Provided records START

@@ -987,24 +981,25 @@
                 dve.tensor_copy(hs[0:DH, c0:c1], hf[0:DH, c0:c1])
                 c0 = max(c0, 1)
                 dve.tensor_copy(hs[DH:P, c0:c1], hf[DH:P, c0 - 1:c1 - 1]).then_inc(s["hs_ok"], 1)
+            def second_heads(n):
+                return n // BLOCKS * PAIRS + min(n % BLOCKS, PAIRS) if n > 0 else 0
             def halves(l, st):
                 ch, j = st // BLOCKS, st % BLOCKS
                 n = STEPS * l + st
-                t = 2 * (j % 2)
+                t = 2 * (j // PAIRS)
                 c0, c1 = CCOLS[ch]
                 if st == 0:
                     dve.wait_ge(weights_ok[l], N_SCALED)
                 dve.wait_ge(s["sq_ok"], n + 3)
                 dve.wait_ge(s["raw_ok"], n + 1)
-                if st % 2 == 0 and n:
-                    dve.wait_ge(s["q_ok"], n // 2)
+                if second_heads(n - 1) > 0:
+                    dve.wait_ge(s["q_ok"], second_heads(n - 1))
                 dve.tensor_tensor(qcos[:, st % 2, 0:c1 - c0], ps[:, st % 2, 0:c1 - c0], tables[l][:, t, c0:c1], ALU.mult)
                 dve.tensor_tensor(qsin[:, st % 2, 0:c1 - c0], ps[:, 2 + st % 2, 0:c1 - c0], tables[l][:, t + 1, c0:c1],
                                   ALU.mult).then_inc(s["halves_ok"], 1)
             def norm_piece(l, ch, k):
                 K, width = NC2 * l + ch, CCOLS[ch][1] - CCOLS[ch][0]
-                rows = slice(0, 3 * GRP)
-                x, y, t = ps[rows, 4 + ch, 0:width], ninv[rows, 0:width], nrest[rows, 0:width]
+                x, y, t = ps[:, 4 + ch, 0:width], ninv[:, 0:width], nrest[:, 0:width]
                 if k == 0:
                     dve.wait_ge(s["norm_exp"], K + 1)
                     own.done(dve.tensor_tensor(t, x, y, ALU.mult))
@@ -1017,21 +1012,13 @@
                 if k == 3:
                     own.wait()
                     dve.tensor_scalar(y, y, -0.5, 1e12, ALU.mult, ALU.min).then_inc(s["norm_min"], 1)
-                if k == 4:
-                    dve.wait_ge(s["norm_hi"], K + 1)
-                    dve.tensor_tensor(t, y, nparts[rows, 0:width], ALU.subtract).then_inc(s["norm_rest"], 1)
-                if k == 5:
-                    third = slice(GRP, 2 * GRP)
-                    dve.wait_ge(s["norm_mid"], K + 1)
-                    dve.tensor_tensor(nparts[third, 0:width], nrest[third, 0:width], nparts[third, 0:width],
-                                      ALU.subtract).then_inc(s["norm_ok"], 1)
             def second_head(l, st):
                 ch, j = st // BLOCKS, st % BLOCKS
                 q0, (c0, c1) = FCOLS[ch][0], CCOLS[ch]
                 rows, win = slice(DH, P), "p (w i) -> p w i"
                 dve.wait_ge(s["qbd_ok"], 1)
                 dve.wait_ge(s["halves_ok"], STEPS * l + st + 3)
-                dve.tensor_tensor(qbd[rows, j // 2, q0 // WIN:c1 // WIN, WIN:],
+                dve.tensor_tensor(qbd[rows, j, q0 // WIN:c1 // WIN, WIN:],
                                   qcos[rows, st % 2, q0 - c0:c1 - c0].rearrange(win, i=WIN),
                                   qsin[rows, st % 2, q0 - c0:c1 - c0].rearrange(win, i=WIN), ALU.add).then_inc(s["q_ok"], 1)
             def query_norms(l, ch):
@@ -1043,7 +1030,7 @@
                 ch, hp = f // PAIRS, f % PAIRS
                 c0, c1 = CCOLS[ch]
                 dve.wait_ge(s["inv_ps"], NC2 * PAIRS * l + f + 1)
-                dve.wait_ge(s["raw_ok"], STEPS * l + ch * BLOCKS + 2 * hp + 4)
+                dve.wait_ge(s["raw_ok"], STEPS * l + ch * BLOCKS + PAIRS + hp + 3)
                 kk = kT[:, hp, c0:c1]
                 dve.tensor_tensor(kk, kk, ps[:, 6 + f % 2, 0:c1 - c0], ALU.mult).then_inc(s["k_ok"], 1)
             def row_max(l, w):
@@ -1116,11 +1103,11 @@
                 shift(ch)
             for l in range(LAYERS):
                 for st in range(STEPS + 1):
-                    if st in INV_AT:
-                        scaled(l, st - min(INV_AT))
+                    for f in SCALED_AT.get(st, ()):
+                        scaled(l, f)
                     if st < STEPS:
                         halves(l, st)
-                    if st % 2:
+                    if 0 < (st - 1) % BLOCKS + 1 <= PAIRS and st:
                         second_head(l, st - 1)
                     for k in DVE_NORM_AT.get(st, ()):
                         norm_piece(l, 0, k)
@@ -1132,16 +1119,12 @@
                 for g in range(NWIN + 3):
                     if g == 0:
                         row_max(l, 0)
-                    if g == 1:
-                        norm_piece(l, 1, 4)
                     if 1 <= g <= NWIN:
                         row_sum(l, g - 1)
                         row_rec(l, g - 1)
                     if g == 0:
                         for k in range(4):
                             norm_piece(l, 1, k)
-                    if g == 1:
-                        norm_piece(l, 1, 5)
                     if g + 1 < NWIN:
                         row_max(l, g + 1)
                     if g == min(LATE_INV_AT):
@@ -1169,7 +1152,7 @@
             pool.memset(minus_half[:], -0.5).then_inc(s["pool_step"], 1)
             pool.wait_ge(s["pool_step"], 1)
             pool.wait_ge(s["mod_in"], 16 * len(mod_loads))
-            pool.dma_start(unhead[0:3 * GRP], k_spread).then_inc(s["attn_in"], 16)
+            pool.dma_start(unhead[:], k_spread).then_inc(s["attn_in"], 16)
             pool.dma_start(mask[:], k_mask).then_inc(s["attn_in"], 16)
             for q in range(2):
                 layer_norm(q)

Provided records END

### Activity
Reproduce the whole of the records exactly, so that no line differs from the source above.

### Response to this exercise
@@ -987,24 +981,25 @@
                 dve.tensor_copy(hs[0:DH, c0:c1], hf[0:DH, c0:c1])
                 c0 = max(c0, 1)
                 dve.tensor_copy(hs[DH:P, c0:c1], hf[DH:P, c0 - 1:c1 - 1]).then_inc(s["hs_ok"], 1)
+            def second_heads(n):
+                return n // BLOCKS * PAIRS + min(n % BLOCKS, PAIRS) if n > 0 else 0
             def halves(l, st):
                 ch, j = st // BLOCKS, st % BLOCKS
                 n = STEPS * l + st
-                t = 2 * (j % 2)
+                t = 2 * (j // PAIRS)
                 c0, c1 = CCOLS[ch]
                 if st == 0:
                     dve.wait_ge(weights_ok[l], N_SCALED)
                 dve.wait_ge(s["sq_ok"], n + 3)
                 dve.wait_ge(s["raw_ok"], n + 1)
-                if st % 2 == 0 and n:
-                    dve.wait_ge(s["q_ok"], n // 2)
+                if second_heads(n - 1) > 0:
+                    dve.wait_ge(s["q_ok"], second_heads(n - 1))
                 dve.tensor_tensor(qcos[:, st % 2, 0:c1 - c0], ps[:, st % 2, 0:c1 - c0], tables[l][:, t, c0:c1], ALU.mult)
                 dve.tensor_tensor(qsin[:, st % 2, 0:c1 - c0], ps[:, 2 + st % 2, 0:c1 - c0], tables[l][:, t + 1, c0:c1],
                                   ALU.mult).then_inc(s["halves_ok"], 1)
             def norm_piece(l, ch, k):
                 K, width = NC2 * l + ch, CCOLS[ch][1] - CCOLS[ch][0]
-                rows = slice(0, 3 * GRP)
-                x, y, t = ps[rows, 4 + ch, 0:width], ninv[rows, 0:width], nrest[rows, 0:width]
+                x, y, t = ps[:, 4 + ch, 0:width], ninv[:, 0:width], nrest[:, 0:width]
                 if k == 0:
                     dve.wait_ge(s["norm_exp"], K + 1)
                     own.done(dve.tensor_tensor(t, x, y, ALU.mult))
@@ -1017,21 +1012,13 @@
                 if k == 3:
                     own.wait()
                     dve.tensor_scalar(y, y, -0.5, 1e12, ALU.mult, ALU.min).then_inc(s["norm_min"], 1)
-                if k == 4:
-                    dve.wait_ge(s["norm_hi"], K + 1)
-                    dve.tensor_tensor(t, y, nparts[rows, 0:width], ALU.subtract).then_inc(s["norm_rest"], 1)
-                if k == 5:
-                    third = slice(GRP, 2 * GRP)
-                    dve.wait_ge(s["norm_mid"], K + 1)
-                    dve.tensor_tensor(nparts[third, 0:width], nrest[third, 0:width], nparts[third, 0:width],
-                                      ALU.subtract).then_inc(s["norm_ok"], 1)
             def second_head(l, st):
                 ch, j = st // BLOCKS, st % BLOCKS
                 q0, (c0, c1) = FCOLS[ch][0], CCOLS[ch]
                 rows, win = slice(DH, P), "p (w i) -> p w i"
                 dve.wait_ge(s["qbd_ok"], 1)
                 dve.wait_ge(s["halves_ok"], STEPS * l + st + 3)
-                dve.tensor_tensor(qbd[rows, j // 2, q0 // WIN:c1 // WIN, WIN:],
+                dve.tensor_tensor(qbd[rows, j, q0 // WIN:c1 // WIN, WIN:],
                                   qcos[rows, st % 2, q0 - c0:c1 - c0].rearrange(win, i=WIN),
                                   qsin[rows, st % 2, q0 - c0:c1 - c0].rearrange(win, i=WIN), ALU.add).then_inc(s["q_ok"], 1)
             def query_norms(l, ch):
@@ -1043,7 +1030,7 @@
                 ch, hp = f // PAIRS, f % PAIRS
                 c0, c1 = CCOLS[ch]
                 dve.wait_ge(s["inv_ps"], NC2 * PAIRS * l + f + 1)
-                dve.wait_ge(s["raw_ok"], STEPS * l + ch * BLOCKS + 2 * hp + 4)
+                dve.wait_ge(s["raw_ok"], STEPS * l + ch * BLOCKS + PAIRS + hp + 3)
                 kk = kT[:, hp, c0:c1]
                 dve.tensor_tensor(kk, kk, ps[:, 6 + f % 2, 0:c1 - c0], ALU.mult).then_inc(s["k_ok"], 1)
             def row_max(l, w):
@@ -1116,11 +1103,11 @@
                 shift(ch)
             for l in range(LAYERS):
                 for st in range(STEPS + 1):
-                    if st in INV_AT:
-                        scaled(l, st - min(INV_AT))
+                    for f in SCALED_AT.get(st, ()):
+                        scaled(l, f)
                     if st < STEPS:
                         halves(l, st)
-                    if st % 2:
+                    if 0 < (st - 1) % BLOCKS + 1 <= PAIRS and st:
                         second_head(l, st - 1)
                     for k in DVE_NORM_AT.get(st, ()):
                         norm_piece(l, 0, k)
@@ -1132,16 +1119,12 @@
                 for g in range(NWIN + 3):
                     if g == 0:
                         row_max(l, 0)
-                    if g == 1:
-                        norm_piece(l, 1, 4)
                     if 1 <= g <= NWIN:
                         row_sum(l, g - 1)
                         row_rec(l, g - 1)
                     if g == 0:
                         for k in range(4):
                             norm_piece(l, 1, k)
-                    if g == 1:
-                        norm_piece(l, 1, 5)
                     if g + 1 < NWIN:
                         row_max(l, g + 1)
                     if g == min(LATE_INV_AT):
@@ -1169,7 +1152,7 @@
             pool.memset(minus_half[:], -0.5).then_inc(s["pool_step"], 1)
             pool.wait_ge(s["pool_step"], 1)
             pool.wait_ge(s["mod_in"], 16 * len(mod_loads))
-            pool.dma_start(unhead[0:3 * GRP], k_spread).then_inc(s["attn_in"], 16)
+            pool.dma_start(unhead[:], k_spread).then_inc(s["attn_in"], 16)
             pool.dma_start(mask[:], k_mask).then_inc(s["attn_in"], 16)
             for q in range(2):
                 layer_norm(q)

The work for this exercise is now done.